On a une BIPOLARISATION des emplois :piège de l’instabilité permanente mais aussi stabilité malgré soi pour ceux qui sont en CDI et qui n’osent quitter un emploi qui ne les satisfait plus.

- Les licenciements économiques ne concernent que 2% des sorties d’emplois et pour 2 salariés qui bénéficient d’un plan social un seul a des dispositifs de reclassement.

- Conséquence : il n’y a pratiquement aucun accompagnement des sorties de l’emploi dans 98% des cas qui sont les suivants : sorties par démission, transaction, licenciement pour raisons personnelles pour fin de CDD ou fin de missions d’interim.

RESULTAT : la probabilité de se retrouver au chômage pour un salarié est plus forte en France qu’ailleurs dans l’Europe.

LE SENTIMENT D’INSECURITE correspond à une réalité vécue par de nombreuses personnes et pas que les personnes qui sont en réelle insécurité. Il faut transformer les représentations pour les rapprocher des réalités.

DES SITUATIONS INEGALITAIRES : l’accès à l’emploi, aux revenus se fait par le contrat de travail qui déclenche l’accès à des droits comme ceux de la convention collective, des mutuelles, de la retraite, de l’indemnisation du chômage : Il y a des formes de contrats qui ne permettent pas de mettre en œuvre les droits. De plus certaines situations dépendent du contrat de travail : l’accès au logement au crédit etc ….

- Nous sommes dans un chômage de masse depuis une génération.
- Par chômage de masse on entend un chômage se situant entre 8 et 11% de la population active,
- La tendance positive actuelle ne sera pas forcément durable.
- La durée moyenne du chômage est particulièrement élevée notamment pour les plus de 50 ans et les jeunes.
- Des pans entiers de l’économie flanchent (industrie, agriculture)
- D’autres sont en évolution positive, le tertiaire, les services à la personne (NB entre industrie et service la frontière est floue)

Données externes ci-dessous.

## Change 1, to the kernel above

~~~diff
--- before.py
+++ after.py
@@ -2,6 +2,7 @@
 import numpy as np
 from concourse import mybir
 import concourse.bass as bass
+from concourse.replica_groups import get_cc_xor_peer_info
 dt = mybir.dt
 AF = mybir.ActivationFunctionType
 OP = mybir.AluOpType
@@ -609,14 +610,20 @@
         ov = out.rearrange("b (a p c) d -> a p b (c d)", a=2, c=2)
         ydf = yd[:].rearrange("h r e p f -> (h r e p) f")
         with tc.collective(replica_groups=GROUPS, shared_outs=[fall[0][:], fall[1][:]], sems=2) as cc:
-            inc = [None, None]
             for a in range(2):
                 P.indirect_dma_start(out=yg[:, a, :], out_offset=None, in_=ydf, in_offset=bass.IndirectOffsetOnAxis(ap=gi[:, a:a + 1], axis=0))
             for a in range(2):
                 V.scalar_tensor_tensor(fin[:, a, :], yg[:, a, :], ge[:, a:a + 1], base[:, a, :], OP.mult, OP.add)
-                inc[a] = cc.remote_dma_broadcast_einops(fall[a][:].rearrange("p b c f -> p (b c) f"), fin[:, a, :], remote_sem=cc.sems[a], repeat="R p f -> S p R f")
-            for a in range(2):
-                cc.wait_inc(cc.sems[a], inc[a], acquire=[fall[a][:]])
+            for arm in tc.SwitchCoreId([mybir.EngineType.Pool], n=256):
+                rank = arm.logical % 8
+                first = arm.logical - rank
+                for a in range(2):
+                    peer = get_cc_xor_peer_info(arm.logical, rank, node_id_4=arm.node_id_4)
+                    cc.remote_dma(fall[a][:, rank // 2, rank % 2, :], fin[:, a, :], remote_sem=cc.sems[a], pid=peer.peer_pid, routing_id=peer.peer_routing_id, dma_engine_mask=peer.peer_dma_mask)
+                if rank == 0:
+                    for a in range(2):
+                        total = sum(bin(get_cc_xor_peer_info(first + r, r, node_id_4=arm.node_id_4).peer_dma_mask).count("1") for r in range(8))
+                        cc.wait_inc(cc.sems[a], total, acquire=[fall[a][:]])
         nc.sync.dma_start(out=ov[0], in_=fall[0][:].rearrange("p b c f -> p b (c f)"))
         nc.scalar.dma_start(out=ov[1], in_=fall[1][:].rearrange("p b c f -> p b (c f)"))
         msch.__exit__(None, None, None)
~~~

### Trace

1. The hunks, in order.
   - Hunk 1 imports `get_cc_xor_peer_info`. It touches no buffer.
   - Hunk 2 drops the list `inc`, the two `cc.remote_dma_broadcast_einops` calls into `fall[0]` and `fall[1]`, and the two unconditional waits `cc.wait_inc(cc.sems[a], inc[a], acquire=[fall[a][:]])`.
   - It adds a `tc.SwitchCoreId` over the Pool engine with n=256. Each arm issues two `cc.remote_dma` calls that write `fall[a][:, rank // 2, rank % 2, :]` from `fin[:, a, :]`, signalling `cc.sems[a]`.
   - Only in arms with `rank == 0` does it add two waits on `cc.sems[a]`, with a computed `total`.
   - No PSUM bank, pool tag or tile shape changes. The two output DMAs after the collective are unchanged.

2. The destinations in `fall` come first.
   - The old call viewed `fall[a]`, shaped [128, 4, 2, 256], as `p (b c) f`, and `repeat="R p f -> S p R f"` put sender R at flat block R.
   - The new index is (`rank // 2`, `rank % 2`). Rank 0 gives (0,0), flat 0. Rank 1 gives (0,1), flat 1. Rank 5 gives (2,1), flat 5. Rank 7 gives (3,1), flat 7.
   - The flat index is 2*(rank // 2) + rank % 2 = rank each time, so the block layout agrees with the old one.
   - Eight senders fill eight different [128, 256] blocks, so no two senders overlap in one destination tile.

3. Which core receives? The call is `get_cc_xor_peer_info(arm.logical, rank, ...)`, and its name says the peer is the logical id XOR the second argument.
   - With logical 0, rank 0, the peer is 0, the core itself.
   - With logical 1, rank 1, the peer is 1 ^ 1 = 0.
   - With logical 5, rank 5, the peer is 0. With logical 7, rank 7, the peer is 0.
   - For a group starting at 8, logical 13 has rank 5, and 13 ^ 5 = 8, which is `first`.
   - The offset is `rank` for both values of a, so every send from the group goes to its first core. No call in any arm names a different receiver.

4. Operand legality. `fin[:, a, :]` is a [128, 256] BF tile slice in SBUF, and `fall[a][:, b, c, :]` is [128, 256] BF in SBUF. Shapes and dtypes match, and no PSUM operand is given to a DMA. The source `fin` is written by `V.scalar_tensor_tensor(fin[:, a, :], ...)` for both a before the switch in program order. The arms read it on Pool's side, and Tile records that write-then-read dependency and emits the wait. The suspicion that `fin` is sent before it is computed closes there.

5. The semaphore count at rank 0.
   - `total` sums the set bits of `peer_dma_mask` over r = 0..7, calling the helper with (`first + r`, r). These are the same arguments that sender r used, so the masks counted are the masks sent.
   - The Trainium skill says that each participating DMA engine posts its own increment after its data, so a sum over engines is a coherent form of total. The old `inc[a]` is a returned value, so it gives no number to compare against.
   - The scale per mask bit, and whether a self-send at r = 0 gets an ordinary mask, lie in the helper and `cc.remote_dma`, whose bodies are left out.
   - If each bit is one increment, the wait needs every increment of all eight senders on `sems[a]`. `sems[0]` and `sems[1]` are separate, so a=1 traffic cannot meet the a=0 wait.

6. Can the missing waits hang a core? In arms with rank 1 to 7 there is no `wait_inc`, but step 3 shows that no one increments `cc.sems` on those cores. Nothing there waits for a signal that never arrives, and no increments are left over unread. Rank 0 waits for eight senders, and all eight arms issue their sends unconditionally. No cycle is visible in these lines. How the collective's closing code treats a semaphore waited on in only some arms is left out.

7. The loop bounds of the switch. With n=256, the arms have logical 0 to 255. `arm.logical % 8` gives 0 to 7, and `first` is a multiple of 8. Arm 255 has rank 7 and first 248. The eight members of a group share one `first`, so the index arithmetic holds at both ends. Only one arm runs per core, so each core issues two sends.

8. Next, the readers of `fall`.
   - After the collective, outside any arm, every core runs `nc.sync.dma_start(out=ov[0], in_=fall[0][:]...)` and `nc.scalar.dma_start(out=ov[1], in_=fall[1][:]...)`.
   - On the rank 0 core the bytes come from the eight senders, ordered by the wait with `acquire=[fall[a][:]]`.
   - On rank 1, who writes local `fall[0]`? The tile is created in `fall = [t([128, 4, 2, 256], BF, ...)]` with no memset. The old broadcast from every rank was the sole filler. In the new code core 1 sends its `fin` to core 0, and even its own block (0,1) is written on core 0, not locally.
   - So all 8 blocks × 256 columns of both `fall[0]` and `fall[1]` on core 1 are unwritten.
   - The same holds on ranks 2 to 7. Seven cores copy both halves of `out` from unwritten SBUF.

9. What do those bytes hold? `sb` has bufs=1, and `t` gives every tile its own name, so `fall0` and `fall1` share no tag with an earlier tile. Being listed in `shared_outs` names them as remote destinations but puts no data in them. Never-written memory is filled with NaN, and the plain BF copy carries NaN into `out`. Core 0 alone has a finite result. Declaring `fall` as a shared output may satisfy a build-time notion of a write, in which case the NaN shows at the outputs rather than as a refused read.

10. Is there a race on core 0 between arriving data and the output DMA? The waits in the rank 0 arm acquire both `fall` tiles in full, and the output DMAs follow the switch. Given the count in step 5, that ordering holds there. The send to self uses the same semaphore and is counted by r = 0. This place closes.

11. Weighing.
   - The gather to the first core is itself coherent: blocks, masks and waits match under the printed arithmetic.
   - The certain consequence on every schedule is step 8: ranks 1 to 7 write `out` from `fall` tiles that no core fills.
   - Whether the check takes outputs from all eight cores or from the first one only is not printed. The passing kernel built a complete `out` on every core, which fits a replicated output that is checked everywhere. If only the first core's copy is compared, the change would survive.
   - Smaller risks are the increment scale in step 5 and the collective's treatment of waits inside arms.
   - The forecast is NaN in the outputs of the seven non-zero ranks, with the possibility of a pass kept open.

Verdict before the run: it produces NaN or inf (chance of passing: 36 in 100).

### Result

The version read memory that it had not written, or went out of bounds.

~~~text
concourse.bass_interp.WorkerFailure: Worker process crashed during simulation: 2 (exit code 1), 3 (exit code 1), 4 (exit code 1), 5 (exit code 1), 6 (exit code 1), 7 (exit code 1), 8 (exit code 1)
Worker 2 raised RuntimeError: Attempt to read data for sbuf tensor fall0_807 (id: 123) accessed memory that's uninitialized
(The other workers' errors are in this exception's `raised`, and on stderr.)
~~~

- Le marché du travail est marqué par une forte et régulière augmentation de la flexibilité et de la précarité (12% de contrats précaires au lieu de 5% il y a 20 ans). L’embauche se fait par le biais de contrats précaires pour 4 salariés sur 5.

- 50% des personnes qui se retrouvent sans emploi sortent d’un CDD.

- Au bout d’une année de CDD 4/10 (donc 40%) ont intégré un CDI, 15% sont au chômage et le reste demeure en CDD ;Donc le niveau de CDD en cours ne diminue pas, certains restant à vie piégés dans ce type d’emploi.


- De plus les salariés qui étaient en interim le demeurent. Il y a donc un enfermement dans la précarité. Les personnes les plus fragiles sont les plus précaires : femmes (temps partiels contraint), les jeunes, les plus anciens.